ELECTRICAL DEREGULATION IN OHIO & CUSTOMER CHOICE
Ohio’s family of rural electric cooperatives adopted a “watch, wait, and see” stance when the State Legislature passed a package of bills in 2000 addressing electric industry deregulation, also called “electric choice.”
Ohio cooperative member systems look forward to wholesale rate stability, but around them regulated utilities struggle with issues ranging from aggregation and retail competition to electric security plans that are providing a bumpy transition to the envisioned fully deregulated market.
Ohio’s Electric Cooperatives did not opt in when the state General Assembly deregulated the wholesale power market in 2001. Lawmakers recognized the nonprofit, member-owned status of the cooperatives and their G&T, and they realized the advantages of local governance by G&T member boards and the strength of cost-based rates.
Electric cooperatives have watched while deregulation and retail choice in the early years failed to deliver savings for investor-owned utility (IOU) customers.

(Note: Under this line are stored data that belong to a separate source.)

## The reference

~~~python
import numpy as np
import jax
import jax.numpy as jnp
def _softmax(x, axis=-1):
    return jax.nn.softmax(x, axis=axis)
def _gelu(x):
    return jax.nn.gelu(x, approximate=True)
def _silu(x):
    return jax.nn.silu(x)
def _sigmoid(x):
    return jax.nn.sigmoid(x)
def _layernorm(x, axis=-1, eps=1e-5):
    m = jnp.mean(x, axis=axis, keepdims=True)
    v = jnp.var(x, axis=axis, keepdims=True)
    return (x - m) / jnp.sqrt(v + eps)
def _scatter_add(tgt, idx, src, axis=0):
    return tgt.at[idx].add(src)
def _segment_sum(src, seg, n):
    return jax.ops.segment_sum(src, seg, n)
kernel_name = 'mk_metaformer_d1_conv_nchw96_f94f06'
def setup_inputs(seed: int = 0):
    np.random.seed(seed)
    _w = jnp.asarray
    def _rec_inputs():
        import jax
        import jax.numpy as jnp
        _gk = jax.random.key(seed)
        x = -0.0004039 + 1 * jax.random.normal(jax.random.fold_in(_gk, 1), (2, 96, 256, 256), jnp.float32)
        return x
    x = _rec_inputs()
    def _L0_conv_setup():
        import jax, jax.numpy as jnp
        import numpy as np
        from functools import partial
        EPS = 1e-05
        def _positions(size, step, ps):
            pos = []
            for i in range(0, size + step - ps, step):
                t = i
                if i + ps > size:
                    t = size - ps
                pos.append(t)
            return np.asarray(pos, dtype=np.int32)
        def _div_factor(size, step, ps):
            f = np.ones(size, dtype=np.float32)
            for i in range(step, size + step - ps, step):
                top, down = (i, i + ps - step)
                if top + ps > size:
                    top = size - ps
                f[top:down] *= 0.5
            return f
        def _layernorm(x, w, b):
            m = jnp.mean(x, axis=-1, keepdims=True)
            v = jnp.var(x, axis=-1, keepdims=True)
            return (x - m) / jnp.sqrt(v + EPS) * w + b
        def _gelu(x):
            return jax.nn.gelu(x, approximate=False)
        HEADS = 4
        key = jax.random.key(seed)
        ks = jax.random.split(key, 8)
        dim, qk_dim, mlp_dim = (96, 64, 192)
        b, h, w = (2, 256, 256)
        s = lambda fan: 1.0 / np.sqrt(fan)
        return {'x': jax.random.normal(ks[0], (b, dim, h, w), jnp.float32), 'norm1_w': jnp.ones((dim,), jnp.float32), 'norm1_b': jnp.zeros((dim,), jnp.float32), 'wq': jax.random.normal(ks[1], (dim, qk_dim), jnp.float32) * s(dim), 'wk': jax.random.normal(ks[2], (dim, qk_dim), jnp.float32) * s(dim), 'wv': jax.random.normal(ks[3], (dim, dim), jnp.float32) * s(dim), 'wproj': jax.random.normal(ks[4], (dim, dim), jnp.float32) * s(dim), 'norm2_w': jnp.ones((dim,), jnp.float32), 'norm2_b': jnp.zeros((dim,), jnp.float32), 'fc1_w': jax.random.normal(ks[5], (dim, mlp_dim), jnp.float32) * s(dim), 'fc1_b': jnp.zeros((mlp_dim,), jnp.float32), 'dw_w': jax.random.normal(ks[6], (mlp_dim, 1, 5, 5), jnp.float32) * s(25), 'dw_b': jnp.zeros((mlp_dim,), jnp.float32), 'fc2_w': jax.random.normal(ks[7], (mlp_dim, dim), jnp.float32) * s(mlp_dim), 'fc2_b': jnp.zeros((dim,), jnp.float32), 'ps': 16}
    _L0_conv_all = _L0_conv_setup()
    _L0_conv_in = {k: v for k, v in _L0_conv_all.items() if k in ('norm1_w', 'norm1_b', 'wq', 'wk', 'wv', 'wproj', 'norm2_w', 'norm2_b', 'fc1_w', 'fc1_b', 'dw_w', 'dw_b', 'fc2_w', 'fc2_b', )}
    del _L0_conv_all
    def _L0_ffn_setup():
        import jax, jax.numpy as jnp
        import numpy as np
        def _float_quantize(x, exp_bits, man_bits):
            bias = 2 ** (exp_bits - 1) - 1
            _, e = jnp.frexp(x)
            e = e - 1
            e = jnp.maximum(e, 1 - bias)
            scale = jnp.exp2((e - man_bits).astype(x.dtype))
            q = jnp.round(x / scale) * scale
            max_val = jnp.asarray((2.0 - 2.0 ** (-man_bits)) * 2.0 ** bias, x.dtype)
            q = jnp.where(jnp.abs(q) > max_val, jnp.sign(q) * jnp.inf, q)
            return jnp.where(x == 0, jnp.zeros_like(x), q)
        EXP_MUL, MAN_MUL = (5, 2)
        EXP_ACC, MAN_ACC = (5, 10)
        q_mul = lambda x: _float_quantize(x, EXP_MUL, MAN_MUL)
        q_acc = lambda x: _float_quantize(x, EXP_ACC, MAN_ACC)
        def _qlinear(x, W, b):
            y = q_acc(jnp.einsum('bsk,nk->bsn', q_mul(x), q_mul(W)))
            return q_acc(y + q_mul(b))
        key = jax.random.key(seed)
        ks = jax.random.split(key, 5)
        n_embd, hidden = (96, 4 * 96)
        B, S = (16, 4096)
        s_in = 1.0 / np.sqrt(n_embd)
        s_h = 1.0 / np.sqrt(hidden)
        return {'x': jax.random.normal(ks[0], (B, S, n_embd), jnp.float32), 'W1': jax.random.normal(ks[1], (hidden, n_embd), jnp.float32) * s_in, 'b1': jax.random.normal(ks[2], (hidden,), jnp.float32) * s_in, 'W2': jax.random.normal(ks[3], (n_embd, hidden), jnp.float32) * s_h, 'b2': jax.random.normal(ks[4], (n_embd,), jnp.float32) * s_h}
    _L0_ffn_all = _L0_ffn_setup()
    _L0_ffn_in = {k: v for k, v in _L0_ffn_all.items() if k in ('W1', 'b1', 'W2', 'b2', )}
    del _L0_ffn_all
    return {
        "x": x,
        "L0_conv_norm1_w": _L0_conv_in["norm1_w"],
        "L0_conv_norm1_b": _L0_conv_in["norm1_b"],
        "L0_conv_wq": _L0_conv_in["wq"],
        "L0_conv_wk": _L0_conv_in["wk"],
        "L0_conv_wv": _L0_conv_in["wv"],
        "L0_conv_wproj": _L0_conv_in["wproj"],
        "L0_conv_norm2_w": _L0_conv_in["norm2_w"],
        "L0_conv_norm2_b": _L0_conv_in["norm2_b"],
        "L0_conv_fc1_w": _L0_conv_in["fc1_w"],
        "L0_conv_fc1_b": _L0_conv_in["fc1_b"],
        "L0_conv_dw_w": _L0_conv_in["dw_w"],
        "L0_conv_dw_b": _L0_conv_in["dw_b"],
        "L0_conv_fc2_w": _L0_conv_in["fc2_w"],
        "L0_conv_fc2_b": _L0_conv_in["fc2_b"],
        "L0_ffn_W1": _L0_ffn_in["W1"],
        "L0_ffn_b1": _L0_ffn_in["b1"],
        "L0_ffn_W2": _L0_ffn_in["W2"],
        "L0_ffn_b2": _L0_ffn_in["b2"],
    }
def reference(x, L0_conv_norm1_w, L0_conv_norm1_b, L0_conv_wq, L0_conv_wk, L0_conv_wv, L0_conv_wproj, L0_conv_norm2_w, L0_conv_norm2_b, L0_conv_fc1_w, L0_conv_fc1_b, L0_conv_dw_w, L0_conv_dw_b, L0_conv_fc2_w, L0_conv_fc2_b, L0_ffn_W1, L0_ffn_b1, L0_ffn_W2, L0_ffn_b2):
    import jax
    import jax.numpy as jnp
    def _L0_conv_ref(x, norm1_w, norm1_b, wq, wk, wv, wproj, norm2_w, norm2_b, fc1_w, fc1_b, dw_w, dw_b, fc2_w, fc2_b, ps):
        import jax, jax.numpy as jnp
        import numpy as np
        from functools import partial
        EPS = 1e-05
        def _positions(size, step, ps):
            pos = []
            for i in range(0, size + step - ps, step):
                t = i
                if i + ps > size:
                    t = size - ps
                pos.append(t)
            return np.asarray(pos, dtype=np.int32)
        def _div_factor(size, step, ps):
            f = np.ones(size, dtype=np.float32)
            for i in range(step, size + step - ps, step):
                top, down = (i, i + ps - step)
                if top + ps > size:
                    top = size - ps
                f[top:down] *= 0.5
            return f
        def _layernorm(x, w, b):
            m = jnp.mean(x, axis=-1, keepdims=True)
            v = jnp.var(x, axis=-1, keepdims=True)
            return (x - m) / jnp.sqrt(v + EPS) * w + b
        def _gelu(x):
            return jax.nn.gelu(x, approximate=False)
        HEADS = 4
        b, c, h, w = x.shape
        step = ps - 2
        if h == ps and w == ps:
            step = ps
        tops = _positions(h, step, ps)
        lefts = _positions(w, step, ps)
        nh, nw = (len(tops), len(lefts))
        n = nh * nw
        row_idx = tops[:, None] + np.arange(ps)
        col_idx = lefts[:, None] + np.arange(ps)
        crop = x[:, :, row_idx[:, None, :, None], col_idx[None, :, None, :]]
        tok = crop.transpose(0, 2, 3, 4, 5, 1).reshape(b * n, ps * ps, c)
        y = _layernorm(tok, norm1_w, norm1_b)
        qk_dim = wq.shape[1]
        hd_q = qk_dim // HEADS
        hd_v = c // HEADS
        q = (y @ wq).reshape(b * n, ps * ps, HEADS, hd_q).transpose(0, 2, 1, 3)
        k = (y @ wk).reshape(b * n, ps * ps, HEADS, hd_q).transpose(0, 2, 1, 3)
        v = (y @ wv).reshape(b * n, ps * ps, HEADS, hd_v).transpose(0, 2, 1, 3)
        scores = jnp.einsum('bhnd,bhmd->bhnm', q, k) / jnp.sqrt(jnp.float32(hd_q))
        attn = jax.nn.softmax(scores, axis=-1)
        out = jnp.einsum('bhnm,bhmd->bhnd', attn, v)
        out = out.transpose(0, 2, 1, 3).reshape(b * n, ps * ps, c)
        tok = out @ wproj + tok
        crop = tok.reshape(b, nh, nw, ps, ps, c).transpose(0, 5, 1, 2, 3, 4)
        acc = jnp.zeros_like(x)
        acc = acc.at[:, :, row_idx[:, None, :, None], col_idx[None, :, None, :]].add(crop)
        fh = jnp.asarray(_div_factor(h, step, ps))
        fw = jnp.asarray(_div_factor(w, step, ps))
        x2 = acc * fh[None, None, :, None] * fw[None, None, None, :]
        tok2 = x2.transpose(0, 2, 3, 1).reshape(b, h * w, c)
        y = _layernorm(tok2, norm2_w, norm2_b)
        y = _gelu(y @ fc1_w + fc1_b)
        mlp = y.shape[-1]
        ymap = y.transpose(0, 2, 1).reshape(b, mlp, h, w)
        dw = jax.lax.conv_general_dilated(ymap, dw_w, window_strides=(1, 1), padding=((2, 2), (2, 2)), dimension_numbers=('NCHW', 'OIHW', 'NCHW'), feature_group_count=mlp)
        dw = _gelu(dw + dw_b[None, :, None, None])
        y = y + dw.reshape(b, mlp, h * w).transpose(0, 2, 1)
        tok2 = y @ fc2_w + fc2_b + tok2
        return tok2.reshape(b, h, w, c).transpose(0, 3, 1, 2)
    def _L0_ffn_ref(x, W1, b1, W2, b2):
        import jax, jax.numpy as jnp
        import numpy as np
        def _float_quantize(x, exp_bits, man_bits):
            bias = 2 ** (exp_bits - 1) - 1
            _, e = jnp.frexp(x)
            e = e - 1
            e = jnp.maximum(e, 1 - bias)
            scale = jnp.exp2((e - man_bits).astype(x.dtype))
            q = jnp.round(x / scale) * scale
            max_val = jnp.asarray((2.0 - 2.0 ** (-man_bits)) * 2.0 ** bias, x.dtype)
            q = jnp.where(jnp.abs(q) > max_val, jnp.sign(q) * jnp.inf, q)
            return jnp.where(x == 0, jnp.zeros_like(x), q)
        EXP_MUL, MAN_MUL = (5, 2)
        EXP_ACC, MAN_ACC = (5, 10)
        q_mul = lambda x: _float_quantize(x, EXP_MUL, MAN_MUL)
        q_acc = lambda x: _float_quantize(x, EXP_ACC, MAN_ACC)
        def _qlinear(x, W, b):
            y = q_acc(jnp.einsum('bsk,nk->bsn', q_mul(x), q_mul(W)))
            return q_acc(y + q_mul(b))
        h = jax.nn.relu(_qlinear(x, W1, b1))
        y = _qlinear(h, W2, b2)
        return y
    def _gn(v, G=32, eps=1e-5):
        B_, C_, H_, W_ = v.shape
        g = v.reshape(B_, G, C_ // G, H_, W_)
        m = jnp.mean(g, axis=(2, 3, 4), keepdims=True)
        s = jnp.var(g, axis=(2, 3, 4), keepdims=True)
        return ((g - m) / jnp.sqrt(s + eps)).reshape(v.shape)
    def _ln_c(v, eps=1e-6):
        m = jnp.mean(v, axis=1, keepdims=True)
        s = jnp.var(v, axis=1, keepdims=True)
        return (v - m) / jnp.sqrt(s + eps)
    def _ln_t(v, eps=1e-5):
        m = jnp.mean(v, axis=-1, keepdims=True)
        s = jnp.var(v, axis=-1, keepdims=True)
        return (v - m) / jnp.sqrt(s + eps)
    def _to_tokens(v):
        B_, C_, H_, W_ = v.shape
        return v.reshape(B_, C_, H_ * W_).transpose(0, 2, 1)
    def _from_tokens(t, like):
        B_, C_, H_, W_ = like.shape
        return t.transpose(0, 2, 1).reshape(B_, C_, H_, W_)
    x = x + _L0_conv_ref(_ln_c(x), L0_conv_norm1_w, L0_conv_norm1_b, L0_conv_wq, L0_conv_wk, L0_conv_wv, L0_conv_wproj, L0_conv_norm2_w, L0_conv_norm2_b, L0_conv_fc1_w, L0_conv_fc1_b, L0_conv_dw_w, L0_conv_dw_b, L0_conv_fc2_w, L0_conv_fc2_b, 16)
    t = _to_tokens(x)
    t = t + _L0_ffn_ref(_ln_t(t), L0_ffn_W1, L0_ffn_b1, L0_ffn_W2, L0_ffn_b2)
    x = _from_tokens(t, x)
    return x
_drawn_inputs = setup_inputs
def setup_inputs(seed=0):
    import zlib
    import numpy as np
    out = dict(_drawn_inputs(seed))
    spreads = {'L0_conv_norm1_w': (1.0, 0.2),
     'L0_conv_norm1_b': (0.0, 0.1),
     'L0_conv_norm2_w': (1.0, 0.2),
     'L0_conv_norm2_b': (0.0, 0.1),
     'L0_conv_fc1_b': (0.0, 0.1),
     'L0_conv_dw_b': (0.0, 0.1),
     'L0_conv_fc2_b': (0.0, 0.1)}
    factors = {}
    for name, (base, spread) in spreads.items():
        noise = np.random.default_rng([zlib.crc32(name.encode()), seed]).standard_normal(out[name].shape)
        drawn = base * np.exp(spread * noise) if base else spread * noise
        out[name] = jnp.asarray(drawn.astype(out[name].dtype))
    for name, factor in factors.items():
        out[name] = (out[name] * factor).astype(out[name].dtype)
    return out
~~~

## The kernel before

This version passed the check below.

The plunge of electricity prices on the wholesale market, driven by the recession and a glut of natural gas, changed this situation.
Today, the IOUs are fighting each other for consumers. Competitive retail electric suppliers are busy signing up customers on short-term contracts. Cities, villages, counties and townships are holding load aggregation votes. Ohio’s regulated power industry is churning and full of uncertainty.

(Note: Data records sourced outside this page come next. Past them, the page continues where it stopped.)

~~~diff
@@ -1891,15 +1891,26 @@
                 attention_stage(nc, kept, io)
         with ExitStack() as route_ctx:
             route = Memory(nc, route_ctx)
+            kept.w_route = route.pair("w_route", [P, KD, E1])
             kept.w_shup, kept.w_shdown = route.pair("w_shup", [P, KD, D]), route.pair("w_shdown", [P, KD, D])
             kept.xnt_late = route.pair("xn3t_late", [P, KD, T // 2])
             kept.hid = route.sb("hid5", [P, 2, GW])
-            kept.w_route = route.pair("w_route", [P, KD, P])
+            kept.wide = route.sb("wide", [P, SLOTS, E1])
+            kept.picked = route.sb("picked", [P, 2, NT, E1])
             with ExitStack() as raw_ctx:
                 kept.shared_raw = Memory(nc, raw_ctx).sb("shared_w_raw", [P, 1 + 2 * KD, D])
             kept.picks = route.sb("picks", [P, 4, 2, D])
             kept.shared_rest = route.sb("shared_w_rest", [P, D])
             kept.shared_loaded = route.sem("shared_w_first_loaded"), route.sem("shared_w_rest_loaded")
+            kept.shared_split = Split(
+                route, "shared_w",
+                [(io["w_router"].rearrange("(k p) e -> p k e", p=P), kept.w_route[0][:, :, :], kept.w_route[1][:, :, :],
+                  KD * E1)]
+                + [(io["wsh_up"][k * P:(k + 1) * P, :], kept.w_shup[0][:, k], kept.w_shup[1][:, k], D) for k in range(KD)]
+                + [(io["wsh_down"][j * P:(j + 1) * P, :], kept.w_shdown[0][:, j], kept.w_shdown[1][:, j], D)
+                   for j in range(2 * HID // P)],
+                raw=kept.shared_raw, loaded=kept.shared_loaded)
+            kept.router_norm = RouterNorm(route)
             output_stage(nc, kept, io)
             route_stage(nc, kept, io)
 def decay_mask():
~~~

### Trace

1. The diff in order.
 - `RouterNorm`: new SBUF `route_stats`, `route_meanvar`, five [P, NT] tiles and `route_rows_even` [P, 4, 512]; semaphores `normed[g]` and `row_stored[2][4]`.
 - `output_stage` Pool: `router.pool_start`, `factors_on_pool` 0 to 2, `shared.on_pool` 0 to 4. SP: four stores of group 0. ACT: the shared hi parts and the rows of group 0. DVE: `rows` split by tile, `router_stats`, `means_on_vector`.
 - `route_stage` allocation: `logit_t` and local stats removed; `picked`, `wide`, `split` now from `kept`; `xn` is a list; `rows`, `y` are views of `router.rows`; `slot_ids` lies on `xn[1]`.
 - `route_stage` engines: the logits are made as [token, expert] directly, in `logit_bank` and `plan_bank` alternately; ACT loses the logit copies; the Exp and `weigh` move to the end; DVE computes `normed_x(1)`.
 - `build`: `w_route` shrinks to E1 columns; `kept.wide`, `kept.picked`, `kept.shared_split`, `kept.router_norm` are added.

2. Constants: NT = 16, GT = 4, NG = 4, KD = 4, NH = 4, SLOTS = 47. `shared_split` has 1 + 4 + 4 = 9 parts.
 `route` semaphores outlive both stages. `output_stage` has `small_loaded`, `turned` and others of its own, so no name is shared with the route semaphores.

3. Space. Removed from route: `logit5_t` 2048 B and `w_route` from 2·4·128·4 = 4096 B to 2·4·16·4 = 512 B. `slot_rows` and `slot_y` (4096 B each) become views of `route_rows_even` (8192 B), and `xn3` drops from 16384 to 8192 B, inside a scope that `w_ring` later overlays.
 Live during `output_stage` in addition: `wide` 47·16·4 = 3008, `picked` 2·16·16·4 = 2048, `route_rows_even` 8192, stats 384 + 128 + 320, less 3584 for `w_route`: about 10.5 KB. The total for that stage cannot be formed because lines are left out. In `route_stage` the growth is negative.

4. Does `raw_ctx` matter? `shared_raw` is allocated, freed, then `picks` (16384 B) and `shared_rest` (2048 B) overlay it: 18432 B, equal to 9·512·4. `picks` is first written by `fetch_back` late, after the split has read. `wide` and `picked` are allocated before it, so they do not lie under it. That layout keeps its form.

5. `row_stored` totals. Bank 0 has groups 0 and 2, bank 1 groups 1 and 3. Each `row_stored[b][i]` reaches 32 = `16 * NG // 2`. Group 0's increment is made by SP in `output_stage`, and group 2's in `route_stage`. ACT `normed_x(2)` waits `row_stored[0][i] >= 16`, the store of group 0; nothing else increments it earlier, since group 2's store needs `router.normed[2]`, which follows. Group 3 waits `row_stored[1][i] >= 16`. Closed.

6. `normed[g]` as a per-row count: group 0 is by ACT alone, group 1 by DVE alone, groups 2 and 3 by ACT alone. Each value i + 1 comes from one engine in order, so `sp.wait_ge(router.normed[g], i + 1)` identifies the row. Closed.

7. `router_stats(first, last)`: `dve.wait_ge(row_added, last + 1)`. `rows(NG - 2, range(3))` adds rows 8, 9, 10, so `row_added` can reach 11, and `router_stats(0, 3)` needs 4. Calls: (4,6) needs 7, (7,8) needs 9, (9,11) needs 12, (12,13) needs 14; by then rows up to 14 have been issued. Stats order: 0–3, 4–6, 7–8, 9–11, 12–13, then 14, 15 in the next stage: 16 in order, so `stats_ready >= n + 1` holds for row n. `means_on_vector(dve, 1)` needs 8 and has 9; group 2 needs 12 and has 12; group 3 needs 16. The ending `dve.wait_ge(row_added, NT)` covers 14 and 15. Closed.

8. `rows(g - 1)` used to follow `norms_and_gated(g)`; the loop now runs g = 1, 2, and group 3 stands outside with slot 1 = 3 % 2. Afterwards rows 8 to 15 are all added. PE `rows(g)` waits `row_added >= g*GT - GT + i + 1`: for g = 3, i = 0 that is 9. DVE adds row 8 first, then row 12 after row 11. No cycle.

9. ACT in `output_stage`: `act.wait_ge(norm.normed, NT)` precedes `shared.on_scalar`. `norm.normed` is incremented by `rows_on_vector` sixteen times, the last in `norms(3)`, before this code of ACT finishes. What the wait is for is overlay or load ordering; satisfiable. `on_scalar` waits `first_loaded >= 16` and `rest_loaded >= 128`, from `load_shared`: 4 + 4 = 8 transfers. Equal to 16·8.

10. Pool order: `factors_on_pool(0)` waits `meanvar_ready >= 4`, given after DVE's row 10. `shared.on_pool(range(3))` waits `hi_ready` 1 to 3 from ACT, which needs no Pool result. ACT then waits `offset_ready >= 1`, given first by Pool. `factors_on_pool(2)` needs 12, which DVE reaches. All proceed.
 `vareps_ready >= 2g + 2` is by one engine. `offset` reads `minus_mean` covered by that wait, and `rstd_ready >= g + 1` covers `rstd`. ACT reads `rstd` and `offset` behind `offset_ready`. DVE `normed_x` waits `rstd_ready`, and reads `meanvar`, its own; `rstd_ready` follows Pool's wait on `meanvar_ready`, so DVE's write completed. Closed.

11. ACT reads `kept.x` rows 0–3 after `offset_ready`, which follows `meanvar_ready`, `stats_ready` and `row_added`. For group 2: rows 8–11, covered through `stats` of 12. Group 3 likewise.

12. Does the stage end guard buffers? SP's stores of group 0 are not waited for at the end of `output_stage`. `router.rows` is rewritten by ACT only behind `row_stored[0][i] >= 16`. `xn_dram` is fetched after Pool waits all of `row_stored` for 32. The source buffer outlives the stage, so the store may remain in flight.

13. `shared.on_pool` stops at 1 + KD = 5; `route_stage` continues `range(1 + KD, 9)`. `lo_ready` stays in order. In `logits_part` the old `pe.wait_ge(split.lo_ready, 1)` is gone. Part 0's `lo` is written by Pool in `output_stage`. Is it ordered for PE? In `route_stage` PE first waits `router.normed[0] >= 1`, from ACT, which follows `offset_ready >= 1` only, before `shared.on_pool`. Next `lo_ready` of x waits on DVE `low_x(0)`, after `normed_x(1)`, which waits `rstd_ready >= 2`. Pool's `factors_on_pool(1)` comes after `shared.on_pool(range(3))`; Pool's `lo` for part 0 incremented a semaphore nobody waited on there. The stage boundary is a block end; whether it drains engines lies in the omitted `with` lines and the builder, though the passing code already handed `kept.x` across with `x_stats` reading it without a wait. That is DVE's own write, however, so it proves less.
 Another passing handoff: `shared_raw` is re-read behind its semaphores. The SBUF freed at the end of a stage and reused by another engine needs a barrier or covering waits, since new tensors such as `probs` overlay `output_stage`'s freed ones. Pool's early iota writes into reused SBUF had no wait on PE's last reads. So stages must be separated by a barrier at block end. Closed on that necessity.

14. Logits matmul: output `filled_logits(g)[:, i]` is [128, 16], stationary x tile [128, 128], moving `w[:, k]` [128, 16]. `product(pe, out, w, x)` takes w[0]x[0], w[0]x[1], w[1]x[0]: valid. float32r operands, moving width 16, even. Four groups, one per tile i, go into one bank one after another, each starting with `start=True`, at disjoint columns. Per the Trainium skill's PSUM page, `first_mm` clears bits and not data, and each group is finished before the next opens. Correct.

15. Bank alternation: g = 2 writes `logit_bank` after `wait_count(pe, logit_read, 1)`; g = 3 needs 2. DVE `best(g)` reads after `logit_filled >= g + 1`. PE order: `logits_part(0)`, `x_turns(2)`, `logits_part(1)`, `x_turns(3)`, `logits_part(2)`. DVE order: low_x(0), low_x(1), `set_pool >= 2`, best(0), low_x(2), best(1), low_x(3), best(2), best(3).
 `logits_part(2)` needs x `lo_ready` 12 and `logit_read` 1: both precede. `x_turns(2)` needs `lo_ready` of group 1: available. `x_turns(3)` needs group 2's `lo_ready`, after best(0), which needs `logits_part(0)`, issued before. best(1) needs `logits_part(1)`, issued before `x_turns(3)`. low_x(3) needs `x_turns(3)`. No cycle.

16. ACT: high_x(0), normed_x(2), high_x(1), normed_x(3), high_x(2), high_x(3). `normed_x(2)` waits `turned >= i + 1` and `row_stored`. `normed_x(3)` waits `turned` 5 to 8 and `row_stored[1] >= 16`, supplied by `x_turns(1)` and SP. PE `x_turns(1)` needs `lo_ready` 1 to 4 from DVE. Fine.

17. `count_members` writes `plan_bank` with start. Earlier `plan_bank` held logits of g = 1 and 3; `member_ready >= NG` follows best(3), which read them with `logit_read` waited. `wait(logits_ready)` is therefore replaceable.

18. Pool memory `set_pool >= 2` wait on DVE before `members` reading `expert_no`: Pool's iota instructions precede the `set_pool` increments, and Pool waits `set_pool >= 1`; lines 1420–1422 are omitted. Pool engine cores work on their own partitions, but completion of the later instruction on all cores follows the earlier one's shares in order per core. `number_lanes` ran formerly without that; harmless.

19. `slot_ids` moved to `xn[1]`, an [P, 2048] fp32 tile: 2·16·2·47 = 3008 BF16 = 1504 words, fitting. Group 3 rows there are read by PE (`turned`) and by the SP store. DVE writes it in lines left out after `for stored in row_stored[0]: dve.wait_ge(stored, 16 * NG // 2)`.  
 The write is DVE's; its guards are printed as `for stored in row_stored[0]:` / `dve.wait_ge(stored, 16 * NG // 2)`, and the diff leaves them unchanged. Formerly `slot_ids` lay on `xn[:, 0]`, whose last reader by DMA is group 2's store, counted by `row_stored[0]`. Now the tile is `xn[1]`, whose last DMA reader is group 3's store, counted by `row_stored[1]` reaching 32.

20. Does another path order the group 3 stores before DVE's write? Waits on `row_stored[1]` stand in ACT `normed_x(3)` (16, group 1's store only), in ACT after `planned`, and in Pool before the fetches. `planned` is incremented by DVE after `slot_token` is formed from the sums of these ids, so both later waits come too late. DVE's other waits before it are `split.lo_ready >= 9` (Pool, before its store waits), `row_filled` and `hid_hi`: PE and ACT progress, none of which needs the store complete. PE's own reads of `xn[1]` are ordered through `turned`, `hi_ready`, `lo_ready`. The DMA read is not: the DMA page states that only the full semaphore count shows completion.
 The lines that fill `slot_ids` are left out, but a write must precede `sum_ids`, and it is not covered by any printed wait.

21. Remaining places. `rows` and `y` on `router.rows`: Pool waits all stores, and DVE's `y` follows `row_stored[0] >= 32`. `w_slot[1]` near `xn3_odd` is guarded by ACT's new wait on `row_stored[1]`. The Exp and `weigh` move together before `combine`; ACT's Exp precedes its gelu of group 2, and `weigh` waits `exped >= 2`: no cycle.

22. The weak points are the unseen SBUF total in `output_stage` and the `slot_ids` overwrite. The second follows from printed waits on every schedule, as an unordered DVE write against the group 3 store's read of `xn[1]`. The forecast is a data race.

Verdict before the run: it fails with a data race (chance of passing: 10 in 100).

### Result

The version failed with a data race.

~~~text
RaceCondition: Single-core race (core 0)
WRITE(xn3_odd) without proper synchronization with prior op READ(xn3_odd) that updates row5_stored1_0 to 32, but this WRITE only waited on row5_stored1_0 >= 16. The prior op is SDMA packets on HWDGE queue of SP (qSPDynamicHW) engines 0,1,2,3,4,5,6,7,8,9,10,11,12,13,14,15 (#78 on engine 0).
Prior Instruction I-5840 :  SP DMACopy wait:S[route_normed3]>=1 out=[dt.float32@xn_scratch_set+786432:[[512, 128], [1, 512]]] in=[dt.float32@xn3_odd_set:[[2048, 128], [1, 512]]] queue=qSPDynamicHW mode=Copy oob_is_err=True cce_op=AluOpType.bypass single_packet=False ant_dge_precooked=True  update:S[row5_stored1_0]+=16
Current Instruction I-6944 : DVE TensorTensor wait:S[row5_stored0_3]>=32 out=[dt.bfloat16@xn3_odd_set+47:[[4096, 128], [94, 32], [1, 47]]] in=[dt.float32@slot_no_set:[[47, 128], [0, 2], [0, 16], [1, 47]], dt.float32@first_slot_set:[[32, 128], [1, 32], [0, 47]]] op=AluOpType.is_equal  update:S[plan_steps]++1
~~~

Buckeye Power and its member systems continue to reap the benefits of stability and certainty. Over the decades, the cost of wholesale power for Ohio electric co-ops has been mostly stable, except during periods when capacity investment was required to meet growth demands or because of EPA compliance costs. Because Buckeye Power is a G&T cooperative owned by its member systems, corporate profits have never been the goal of power supply planning.
Buckeye Power provides safe, reliable and affordable electricity at cost-based rates. The planning and investment that resulted in upgrading power plants to world-class environmental performance did affect the cost of wholesale power, but it also ushered in at least a decade of rate stability, protecting members from the volatility of the market and the possibility of power supply pinches.